April 22nd Intercultural Conversation

“Rethinking Freedom in a Polarized World”

Summary by Madeline Bailey

This month’s Intercultural Conversation hosted by the Center for Intercultural Dialogue featured presentations by Dr. Sharon Schuman of the University of Oregon English department and Reverend Dan Bryant of Eugene’s First Christian Church.

Dr. Schuman shared with the group her analysis of dialogic freedom, an idea that challenges traditional understandings and puts forth the claim that the source of true freedom can be found within the sincere willingness to see from another’s perspective. She explained that dialogic freedom is “a two-sided act, chosen within a field of forces for unity and chaos, among the perspectives of others.” She emphasized that “we need a concept of freedom according to which we are freer the more we are able to see from the perspectives of others and take action in a world co-determined by them.”

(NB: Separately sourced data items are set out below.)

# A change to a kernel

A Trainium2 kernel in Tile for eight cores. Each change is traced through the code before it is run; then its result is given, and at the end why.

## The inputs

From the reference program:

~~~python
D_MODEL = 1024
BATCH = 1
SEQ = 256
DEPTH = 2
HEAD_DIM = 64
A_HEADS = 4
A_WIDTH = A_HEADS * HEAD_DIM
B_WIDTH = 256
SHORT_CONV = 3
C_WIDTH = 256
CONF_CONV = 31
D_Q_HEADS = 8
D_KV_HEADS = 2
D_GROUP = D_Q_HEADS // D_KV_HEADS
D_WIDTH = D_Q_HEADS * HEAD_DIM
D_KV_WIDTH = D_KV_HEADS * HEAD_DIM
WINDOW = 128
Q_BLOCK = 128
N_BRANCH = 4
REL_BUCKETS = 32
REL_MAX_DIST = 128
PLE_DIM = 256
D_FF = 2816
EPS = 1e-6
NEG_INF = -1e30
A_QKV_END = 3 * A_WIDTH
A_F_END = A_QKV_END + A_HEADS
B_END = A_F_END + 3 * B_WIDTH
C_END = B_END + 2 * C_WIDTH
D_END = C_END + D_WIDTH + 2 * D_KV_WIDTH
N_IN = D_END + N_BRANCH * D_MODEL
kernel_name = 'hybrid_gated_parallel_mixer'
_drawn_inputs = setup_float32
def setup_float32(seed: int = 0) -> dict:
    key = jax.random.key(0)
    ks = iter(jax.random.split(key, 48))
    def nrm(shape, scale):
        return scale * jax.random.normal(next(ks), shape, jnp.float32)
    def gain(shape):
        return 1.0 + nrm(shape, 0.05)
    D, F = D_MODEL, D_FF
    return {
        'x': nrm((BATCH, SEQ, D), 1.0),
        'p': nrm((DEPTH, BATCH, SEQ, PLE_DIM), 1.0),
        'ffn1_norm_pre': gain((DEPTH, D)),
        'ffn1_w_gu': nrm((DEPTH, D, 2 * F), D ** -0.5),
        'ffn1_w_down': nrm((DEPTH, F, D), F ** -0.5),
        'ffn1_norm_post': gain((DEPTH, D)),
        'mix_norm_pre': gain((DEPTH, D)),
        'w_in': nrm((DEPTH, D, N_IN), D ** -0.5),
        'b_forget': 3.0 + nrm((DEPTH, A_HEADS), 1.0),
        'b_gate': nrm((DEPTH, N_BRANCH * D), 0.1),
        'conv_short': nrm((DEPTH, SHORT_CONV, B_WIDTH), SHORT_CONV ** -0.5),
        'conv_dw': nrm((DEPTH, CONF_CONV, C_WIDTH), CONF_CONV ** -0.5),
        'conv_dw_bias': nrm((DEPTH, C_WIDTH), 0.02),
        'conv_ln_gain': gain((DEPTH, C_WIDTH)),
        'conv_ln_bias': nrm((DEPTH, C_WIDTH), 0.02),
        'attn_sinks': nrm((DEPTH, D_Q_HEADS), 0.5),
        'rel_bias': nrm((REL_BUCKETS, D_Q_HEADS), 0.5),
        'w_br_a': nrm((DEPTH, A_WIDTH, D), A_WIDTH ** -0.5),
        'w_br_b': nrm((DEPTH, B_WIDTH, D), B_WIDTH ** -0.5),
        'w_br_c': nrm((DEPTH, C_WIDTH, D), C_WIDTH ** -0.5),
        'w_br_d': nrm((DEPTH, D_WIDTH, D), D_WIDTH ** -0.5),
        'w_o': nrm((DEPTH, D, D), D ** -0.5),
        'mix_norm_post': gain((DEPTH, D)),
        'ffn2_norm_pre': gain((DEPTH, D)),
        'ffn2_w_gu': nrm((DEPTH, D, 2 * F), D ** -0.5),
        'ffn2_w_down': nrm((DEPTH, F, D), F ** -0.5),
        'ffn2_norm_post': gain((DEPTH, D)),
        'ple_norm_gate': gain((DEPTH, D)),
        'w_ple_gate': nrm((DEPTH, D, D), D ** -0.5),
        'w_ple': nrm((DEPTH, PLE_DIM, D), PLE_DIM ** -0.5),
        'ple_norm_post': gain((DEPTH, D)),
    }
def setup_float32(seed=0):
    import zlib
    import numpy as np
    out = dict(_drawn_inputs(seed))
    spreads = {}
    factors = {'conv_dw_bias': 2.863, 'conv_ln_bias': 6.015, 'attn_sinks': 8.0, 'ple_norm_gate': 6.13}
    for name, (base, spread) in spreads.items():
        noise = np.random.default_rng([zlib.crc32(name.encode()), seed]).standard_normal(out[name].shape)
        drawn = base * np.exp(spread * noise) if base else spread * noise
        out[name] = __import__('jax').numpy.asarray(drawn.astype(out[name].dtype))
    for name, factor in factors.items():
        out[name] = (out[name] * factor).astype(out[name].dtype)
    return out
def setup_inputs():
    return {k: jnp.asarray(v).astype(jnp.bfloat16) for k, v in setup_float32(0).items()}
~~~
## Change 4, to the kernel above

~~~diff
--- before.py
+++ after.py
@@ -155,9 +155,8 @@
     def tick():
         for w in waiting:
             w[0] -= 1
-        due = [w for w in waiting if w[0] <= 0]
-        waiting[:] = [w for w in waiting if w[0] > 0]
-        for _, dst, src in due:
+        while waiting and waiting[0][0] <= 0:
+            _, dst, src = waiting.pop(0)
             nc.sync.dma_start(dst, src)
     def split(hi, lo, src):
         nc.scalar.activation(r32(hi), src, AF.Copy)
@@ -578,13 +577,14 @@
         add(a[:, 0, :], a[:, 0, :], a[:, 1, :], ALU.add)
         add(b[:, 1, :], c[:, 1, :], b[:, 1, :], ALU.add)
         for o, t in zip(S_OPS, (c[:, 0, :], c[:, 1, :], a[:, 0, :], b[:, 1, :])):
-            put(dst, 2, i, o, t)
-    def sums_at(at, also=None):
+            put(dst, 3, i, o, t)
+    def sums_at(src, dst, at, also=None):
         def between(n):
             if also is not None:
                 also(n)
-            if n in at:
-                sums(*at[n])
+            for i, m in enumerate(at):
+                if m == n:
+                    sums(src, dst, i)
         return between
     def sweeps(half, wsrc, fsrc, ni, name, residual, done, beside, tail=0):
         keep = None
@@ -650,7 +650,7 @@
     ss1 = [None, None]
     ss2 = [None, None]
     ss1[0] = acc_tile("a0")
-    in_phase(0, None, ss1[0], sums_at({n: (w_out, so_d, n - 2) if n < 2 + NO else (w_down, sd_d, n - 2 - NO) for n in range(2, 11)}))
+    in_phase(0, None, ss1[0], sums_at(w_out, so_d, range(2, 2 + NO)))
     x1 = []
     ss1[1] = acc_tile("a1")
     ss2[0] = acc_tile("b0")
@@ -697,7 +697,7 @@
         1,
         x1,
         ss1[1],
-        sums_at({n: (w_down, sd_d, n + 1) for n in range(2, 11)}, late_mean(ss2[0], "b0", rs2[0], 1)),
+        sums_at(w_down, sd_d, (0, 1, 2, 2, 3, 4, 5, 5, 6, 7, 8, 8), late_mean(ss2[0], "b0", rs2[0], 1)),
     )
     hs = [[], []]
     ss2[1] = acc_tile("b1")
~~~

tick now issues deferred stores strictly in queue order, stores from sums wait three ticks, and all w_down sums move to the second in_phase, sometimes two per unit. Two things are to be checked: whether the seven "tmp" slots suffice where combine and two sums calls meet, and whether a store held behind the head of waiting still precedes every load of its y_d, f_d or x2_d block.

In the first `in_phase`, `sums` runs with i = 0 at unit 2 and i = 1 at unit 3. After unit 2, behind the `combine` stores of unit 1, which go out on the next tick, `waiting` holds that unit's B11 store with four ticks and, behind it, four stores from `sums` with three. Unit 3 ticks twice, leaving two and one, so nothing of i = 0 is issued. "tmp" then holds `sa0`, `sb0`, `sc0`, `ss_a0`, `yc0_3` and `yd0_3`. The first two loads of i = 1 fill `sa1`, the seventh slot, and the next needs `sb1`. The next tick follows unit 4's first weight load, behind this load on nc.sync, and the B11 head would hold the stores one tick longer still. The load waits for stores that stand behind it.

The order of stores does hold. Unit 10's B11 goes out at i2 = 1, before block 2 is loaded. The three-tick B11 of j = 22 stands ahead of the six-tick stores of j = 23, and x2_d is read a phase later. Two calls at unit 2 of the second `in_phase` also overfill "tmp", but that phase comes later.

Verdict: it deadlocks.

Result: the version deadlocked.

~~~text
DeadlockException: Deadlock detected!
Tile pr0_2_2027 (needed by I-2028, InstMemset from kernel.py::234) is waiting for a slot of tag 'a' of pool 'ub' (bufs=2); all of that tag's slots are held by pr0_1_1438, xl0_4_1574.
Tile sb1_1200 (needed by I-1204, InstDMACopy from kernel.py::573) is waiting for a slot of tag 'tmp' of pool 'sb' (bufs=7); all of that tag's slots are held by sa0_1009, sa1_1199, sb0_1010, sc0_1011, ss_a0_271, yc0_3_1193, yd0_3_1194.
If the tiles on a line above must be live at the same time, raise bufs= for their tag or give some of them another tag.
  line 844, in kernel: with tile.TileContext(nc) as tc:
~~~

Dan Bryant offered a response to Dr. Schuman’s work and related the act of dialogic freedom to the theory of process thought. Process thought views life as being composed of events, and each event impacts and changes everything else. People are the sum of all that has ever happened to them, including: “every action, every decision they have made, and every feeling they have ever had as well as every feeling they have received.” In terms of dialogic freedom, process thought would dictate that those who engage in many honest and diverse interactions with others will become increasingly complex. Dan framed this by saying that this complexity should be understood as “harmony,” and is a state for which we all should strive.

The conversation that followed these presentations brought up some
important questions:

How do we understand freedom?

If everyone began to truly empathize with others and see their
perspective to the best of their abilities, how would this affect the
democratic process? How would polarizing issues be resolved?

How does the conception of dialogic freedom fit in with hate speech?
How will attempting to understand a hateful perspective be productive
and freeing?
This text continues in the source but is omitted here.